This work addresses the challenge faced by current vision-language models (VLMs) in autonomous driving, where balancing high-level semantic reasoning with precise motion control often entails a trade-off between model scale and planning accuracy. To overcome this limitation, the authors propose a decoupled framework that explicitly separates reasoning from control for the first time: a large-scale vision-language model (Navigator) handles semantic understanding, while a lightweight, trainable driving module (Driver) executes motion planning. This design preserves strong semantic capabilities while significantly reducing training costs and yielding interpretable intermediate representations. Evaluated on the nuScenes end-to-end motion planning benchmark, the proposed approach outperforms existing large VLM-based baselines.

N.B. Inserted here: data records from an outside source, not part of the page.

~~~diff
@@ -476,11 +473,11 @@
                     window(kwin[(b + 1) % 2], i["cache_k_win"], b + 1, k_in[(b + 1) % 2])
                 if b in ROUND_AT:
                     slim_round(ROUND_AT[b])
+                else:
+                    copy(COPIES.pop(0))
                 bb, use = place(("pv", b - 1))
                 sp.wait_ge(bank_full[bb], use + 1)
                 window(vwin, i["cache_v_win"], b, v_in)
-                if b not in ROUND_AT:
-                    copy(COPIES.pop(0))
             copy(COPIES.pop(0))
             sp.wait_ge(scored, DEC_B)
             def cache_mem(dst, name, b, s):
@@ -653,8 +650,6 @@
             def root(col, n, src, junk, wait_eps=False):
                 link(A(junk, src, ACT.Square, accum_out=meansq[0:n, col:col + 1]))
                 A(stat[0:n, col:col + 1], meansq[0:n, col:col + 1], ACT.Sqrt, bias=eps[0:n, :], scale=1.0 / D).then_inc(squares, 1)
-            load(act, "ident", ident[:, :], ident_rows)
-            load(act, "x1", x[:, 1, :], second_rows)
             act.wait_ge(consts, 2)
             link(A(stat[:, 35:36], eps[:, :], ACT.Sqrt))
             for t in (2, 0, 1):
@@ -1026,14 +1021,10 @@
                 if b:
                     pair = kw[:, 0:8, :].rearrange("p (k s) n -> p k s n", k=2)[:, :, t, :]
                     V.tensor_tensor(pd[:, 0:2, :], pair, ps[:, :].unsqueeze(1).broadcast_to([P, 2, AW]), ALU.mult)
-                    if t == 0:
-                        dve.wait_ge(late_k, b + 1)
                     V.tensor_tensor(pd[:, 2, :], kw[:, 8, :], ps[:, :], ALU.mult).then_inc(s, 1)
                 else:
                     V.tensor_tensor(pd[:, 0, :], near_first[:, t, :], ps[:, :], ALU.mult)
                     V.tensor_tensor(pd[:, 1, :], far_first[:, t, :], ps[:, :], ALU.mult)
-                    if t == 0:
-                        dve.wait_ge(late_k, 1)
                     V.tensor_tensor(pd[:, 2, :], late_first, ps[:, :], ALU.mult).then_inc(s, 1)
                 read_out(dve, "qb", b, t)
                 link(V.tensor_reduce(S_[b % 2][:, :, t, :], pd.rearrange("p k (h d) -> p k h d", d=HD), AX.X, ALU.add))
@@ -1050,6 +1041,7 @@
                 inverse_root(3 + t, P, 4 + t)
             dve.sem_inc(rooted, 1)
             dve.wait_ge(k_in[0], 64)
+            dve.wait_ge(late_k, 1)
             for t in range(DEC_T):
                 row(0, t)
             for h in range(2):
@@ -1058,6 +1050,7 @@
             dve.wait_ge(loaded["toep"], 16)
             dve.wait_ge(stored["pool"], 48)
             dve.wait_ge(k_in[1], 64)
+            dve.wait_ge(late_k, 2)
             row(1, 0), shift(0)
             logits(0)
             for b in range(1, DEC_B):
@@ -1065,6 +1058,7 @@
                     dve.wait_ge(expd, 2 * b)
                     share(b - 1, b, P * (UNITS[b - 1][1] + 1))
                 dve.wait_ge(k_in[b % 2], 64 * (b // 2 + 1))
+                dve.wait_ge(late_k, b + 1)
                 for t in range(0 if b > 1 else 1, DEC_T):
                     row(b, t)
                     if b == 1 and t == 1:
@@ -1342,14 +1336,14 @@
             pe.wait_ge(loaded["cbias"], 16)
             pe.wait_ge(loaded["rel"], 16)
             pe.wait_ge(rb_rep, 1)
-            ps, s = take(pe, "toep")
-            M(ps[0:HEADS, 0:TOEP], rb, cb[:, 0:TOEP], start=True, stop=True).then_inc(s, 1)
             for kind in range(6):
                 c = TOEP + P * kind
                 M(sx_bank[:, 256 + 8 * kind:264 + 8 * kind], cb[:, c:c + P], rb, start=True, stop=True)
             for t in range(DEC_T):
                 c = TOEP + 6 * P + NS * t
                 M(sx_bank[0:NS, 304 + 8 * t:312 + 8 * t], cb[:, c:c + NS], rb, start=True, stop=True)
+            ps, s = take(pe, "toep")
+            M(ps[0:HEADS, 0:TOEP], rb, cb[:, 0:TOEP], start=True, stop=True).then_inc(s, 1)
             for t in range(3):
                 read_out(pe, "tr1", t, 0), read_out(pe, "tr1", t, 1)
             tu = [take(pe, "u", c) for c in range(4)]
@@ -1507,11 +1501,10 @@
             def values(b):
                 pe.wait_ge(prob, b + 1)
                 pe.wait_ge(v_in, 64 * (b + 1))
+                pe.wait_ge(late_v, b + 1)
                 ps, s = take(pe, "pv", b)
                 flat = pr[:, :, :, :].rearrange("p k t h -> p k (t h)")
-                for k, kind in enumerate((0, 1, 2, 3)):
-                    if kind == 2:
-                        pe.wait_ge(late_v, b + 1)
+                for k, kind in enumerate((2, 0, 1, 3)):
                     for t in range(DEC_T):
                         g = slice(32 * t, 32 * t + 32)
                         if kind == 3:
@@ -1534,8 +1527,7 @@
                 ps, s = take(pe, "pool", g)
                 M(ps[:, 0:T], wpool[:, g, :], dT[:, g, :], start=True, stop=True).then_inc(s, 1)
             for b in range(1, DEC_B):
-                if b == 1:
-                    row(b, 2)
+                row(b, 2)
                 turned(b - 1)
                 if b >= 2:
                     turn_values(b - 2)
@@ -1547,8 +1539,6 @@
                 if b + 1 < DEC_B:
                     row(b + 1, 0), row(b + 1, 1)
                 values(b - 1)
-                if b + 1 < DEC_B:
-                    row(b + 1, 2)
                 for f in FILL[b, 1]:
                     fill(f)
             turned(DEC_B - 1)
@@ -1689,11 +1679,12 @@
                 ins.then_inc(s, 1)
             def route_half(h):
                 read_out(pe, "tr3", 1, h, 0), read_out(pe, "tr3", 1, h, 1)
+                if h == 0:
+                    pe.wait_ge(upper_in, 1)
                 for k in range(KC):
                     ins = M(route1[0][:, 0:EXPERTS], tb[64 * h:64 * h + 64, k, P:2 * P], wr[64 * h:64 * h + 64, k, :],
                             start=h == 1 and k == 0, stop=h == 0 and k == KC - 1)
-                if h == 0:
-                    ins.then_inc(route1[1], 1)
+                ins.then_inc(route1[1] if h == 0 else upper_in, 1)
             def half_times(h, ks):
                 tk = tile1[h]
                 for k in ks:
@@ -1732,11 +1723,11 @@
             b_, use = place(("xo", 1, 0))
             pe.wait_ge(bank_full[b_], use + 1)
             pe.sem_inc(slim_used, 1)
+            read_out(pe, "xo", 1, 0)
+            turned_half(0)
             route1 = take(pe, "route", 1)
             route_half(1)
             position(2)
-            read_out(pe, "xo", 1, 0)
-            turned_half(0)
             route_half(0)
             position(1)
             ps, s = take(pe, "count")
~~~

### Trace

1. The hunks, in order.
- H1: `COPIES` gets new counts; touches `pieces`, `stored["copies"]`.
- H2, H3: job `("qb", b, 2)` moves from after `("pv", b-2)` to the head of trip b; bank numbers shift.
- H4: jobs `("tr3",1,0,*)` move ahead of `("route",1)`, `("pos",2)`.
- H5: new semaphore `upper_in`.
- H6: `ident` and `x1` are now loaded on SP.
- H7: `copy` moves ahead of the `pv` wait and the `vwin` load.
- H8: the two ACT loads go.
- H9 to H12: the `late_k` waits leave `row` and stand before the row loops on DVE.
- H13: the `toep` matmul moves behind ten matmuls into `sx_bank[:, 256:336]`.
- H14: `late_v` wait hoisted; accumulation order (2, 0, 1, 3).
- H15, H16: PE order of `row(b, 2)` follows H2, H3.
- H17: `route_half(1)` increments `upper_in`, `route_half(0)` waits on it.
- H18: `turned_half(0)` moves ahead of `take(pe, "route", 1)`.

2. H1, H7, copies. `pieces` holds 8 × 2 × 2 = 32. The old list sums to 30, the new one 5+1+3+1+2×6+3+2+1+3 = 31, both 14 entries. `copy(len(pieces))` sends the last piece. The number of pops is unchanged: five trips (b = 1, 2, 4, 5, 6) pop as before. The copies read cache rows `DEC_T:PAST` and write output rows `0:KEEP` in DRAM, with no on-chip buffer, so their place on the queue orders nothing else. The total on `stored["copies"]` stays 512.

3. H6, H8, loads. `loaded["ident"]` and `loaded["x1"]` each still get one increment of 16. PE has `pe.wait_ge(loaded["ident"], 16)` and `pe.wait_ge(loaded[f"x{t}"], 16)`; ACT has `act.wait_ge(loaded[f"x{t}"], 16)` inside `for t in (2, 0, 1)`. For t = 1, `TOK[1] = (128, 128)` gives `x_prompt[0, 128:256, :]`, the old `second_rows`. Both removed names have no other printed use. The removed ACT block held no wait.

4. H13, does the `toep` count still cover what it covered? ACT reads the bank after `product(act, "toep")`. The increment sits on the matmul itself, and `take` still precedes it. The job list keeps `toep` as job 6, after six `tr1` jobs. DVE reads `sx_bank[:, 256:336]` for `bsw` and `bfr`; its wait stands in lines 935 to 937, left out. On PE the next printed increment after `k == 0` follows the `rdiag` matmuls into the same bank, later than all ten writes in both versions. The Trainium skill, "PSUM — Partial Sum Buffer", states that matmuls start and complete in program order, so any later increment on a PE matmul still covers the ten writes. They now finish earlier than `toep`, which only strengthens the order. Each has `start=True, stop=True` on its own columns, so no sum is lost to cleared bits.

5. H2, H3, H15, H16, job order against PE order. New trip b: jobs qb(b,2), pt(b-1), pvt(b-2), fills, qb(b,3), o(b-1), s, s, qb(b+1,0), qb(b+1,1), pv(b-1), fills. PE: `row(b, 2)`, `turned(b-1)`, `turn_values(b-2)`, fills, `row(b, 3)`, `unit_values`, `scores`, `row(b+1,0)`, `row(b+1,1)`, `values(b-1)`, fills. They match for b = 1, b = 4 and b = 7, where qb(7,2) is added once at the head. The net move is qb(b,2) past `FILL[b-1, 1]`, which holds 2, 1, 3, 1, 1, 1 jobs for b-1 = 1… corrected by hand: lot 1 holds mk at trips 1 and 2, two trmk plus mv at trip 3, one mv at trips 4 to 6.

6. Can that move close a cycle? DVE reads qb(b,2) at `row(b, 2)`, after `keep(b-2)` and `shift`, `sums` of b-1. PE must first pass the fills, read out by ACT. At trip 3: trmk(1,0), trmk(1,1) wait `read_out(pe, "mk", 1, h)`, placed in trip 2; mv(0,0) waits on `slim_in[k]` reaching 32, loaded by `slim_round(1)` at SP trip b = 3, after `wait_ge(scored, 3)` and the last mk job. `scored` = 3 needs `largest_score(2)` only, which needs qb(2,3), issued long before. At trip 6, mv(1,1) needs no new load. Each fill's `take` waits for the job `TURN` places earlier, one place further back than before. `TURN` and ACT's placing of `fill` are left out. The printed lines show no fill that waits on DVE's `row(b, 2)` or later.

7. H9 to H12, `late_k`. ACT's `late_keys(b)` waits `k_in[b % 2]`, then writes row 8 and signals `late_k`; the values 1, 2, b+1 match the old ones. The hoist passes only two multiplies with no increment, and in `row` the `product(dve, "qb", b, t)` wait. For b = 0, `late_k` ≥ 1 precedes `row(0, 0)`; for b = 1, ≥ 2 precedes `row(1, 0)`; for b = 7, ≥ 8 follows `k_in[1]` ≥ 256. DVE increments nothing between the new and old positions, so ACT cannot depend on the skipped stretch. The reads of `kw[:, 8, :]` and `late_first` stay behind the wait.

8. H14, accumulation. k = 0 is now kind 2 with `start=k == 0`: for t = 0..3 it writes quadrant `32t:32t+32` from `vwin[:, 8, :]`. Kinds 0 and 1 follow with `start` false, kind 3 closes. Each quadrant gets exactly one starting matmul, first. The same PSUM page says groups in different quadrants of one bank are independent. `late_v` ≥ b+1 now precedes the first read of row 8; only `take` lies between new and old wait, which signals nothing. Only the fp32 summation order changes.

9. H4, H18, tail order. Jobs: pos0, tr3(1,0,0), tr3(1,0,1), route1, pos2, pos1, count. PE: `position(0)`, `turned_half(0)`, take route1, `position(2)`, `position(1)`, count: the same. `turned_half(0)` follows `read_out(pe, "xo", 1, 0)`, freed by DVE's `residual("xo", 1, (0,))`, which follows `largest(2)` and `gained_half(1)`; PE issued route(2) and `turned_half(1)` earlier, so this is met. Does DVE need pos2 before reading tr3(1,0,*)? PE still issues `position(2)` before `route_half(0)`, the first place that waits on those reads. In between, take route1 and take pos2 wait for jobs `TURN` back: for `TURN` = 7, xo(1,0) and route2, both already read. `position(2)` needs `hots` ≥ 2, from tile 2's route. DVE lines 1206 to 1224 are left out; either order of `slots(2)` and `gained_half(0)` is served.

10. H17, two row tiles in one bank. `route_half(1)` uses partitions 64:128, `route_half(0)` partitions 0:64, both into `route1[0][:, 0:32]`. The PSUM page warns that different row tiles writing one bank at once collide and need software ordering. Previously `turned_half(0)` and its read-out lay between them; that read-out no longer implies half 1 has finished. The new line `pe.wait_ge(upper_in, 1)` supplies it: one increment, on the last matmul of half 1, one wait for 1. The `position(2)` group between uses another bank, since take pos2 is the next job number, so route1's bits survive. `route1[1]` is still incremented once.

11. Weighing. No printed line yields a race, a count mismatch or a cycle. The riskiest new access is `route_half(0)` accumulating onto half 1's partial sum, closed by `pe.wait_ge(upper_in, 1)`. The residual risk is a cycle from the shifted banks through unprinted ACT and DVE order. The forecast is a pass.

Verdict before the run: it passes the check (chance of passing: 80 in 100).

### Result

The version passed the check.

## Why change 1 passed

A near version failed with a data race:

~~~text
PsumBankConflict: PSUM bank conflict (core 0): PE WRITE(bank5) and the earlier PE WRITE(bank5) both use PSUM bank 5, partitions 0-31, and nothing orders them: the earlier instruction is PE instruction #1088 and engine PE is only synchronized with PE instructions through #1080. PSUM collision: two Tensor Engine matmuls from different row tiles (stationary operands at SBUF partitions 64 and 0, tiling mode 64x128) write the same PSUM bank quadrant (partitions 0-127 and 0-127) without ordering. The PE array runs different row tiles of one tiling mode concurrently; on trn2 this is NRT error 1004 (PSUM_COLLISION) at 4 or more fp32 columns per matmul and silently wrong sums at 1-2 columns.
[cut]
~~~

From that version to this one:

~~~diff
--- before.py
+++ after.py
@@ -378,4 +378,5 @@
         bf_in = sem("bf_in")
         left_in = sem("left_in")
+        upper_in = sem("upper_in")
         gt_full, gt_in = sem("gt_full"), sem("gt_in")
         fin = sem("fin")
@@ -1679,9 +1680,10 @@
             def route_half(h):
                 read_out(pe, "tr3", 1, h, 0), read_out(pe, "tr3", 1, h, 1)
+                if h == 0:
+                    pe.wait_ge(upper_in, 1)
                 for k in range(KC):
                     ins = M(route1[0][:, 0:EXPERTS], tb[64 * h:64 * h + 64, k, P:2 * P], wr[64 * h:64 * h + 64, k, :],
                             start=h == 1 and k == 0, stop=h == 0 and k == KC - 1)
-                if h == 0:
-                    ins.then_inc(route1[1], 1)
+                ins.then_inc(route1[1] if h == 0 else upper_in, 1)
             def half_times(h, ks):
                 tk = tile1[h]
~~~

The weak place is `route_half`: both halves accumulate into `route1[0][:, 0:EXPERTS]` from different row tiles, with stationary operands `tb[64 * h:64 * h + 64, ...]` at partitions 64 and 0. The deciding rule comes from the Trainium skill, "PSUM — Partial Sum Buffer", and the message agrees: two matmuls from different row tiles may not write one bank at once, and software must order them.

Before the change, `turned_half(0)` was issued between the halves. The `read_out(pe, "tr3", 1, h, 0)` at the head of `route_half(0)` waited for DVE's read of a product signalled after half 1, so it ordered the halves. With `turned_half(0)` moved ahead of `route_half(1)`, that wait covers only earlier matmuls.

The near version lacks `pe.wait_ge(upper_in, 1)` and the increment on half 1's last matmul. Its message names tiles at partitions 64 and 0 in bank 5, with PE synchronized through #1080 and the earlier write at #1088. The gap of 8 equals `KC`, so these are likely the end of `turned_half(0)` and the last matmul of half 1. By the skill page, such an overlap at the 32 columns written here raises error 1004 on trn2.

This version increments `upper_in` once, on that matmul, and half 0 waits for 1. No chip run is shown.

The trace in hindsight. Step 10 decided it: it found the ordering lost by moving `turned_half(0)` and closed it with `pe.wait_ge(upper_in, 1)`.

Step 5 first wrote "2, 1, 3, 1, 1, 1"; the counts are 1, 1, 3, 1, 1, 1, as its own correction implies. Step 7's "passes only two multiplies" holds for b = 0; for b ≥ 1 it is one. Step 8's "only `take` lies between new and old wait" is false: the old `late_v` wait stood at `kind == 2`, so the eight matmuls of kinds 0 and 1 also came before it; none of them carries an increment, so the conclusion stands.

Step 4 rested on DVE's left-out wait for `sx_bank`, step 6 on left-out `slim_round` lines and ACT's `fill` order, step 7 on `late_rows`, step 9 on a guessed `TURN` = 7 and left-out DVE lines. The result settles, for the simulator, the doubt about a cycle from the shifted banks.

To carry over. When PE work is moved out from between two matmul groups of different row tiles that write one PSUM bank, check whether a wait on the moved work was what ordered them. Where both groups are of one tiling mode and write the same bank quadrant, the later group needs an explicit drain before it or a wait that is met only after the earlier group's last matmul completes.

Vision-language models (VLMs) have emerged as a promising direction for end-to-end autonomous driving (AD) by jointly modeling visual observations, driving context, and language-based reasoning. However, existing VLM-based systems face a trade-off between high-level reasoning and motion planning: large models offer strong semantic understanding but are costly to adapt for precise control, whereas small VLM models can be fine-tuned efficiently but often exhibit weaker reasoning. We propose NaviDriveVLM, a decoupled framework that separates reasoning from action generation using a large-scale Navigator and a lightweight trainable Driver. This design preserves reasoning ability, reduces training cost, and provides an explicit interpretable intermediate representation for downstream planning. Experiments on the nuScenes benchmark show that NaviDriveVLM outperforms large VLM baselines in end-to-end motion planning.